The top-level service_ir_full plus 18 sub-records (entity_decl_full, field_decl_full, operation_decl_full, invariant_decl_full, function_decl_full, predicate_decl_full, transition_decl_full, conventions_decl_full, state_decl_full, ...) carry the surrounding declaration shape. Extracted Scala fields are positional letters (a, b, c, ...) since the extractor doesn't preserve English names; the conceptual mapping (e.g. ServiceIRFull.a is the service name, .c the entity list, .g the operation list, .i the invariants) is spelled out in IR.thy.
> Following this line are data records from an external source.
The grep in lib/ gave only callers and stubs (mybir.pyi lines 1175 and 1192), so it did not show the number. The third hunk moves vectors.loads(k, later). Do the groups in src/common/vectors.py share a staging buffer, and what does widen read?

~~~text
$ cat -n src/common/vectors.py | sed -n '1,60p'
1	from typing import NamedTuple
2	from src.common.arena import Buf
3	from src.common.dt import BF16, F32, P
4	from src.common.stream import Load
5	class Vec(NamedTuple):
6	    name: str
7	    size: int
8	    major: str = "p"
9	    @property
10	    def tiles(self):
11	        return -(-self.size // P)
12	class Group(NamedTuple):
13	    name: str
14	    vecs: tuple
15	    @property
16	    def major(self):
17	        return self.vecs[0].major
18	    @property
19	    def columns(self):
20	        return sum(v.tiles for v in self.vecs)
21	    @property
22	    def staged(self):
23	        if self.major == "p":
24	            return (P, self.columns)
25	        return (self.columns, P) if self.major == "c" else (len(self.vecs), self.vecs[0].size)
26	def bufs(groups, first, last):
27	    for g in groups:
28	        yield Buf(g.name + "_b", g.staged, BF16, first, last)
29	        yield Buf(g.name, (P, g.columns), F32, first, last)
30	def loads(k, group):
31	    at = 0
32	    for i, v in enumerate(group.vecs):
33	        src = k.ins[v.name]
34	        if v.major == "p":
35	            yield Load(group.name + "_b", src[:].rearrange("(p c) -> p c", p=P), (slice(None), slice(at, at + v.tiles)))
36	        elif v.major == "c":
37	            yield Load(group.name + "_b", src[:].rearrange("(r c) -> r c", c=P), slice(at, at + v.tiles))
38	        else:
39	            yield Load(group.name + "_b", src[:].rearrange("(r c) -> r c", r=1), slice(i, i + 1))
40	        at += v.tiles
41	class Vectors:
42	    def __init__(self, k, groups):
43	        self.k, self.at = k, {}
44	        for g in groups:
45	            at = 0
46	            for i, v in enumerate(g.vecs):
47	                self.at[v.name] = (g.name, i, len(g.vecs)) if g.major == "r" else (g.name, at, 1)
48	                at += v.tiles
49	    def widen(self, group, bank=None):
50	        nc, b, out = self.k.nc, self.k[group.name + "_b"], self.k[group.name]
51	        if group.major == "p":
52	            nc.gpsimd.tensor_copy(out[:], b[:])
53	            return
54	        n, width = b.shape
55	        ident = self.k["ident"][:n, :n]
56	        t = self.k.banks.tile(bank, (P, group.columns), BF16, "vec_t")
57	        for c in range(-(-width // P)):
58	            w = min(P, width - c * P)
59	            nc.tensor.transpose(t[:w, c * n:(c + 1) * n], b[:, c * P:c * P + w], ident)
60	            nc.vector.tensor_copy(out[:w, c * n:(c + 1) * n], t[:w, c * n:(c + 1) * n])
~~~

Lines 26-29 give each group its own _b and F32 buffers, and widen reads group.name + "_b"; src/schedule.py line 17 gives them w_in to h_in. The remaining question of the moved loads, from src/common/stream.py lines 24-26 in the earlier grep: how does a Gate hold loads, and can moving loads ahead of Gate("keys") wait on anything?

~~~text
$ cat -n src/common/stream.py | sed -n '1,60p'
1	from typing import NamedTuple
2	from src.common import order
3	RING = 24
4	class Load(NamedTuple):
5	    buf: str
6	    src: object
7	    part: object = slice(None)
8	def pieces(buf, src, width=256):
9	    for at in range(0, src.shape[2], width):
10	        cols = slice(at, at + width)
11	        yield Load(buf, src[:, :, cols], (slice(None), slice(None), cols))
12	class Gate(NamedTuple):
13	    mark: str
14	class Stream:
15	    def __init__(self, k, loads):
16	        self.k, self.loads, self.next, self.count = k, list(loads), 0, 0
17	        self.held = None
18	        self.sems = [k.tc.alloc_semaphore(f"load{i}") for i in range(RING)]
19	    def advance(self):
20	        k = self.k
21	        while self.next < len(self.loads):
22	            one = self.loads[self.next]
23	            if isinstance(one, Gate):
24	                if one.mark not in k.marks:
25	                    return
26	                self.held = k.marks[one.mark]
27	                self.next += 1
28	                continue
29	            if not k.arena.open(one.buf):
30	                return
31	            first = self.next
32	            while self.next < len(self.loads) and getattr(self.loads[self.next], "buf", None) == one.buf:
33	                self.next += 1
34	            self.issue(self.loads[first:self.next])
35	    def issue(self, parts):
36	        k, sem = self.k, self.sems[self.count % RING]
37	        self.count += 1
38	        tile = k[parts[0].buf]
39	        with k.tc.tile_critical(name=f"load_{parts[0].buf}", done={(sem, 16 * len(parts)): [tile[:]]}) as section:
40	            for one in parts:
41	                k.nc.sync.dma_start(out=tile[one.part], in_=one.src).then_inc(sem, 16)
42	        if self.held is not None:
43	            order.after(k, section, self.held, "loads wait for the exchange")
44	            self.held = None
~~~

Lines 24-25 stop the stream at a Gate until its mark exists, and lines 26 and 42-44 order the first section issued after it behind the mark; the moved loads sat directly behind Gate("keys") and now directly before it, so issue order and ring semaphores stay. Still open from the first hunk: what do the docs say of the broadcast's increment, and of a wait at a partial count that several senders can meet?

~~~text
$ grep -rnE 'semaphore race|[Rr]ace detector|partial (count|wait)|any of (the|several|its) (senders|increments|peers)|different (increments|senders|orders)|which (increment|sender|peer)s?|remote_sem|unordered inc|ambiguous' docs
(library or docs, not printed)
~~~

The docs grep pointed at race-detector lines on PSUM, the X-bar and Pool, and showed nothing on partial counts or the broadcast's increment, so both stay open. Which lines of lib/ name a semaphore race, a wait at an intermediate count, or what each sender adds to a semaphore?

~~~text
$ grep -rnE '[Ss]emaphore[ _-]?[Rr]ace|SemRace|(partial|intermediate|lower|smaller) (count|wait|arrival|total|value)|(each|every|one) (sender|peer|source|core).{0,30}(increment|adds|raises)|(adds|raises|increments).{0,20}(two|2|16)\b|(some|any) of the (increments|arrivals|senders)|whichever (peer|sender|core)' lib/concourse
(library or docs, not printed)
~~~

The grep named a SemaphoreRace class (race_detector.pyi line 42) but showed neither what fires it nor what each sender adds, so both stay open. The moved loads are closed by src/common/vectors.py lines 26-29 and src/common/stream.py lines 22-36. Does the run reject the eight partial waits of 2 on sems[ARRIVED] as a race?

The same IR feeds the verifier (Z3 + Alloy translators), the convention engine, the codegen, and the testgen. The translator's correctness is mechanically validated by the universal soundness theorem in proofs/isabelle/SpecRest/Soundness.thy. IR canonicalization shipped in #202.

Project layout

modules/

ir/IR ADT (Isabelle-extracted SpecRestGenerated.scala), circe Serialize, PrettyPrint, VerifyError

parser/ANTLR4 grammar, Parse, Builder, Preamble injection

lint/Structural lints L01-L06

convention/M1-M10 classifier, naming, path, schema, validate

profile/Deployment profiles, type mapping, annotation

verify/Z3 + Alloy translators, backends, Consistency, Diagnostic, Narration

codegen/Engine (handlebars.java), Emit, OpenAPI, Alembic

testgen/Backend seam (ExprBackend/StrategyBackend/HarnessTemplates), Strategies, Stateful/Structural/Behavioral + Ts*/Go* emitters

synth/LLM integration, PromptBuilder, DiffChecker, DafnyVerifier, CegisLoop, Cache, Tracker

cli/decline-effect CommandIOApp: check / inspect / verify / compile / synth try / synth verify

bench/JMH benchmarks (ParallelVerifyBench, parallel verify CSV golden)

proofs/

isabelle/Isabelle/HOL session: IR, Semantics, Smt, Translate, Soundness, Codegen

Each module is a separate sbt subproject with test isolation; sbt <module>/test runs one module's tests. Every public entry point in verify/ returns IO[Either[VerifyError, _]].

Effect system layer

Every IO-returning stage (parse, IR build, Z3/Alloy translation, backend check, top-level Consistency.runConsistencyChecks) composes via IO.flatMap, and the whole pipeline is one fiber tree rooted at CommandIOApp.main. Backends are acquired as Resource[IO, _] so finalizers run on success, failure, and cancellation alike. The --parallel flag maps to parTraverseN(n); --timeout is enforced natively inside each backend (Z3's timeout solver param; Alloy's Future.get(timeout, ...)). See Concurrency and Cancellation for the full model, JMH numbers, and the cancellation contract.

CI surface

Ten workflows live under .github/workflows/:

Workflow	What it gates
`ci.yml`	full `sbt test` matrix + cvc5 cross-check on a curated subset
`isabelle-build.yml`	`isabelle build SpecRest`: universal soundness theorem + extracted Scala drift gate
`mutation-testing.yml`	`mutmut` against the generated Python services for selected fixtures
`bench.yml`	JMH parallel-verify regression vs. golden CSV
`native.yml`	GraalVM native-image build smoke
`docs.yml`	Fumadocs production build + link check
`quality.yml`	scalafmt, scalafix, wartremover, coverage floor
`dependency-submission.yml` / `branch-name.yml` / `lint-workflows.yml`	repo hygiene

Roadmap status

For the project-level phase ledger, the per-program milestone history (M_CE.* / M_L.* / M5.* / M6.*), the verifier capability inventory, and the closed-not-planned decisions, see Roadmap. Architecture stays scoped to system design.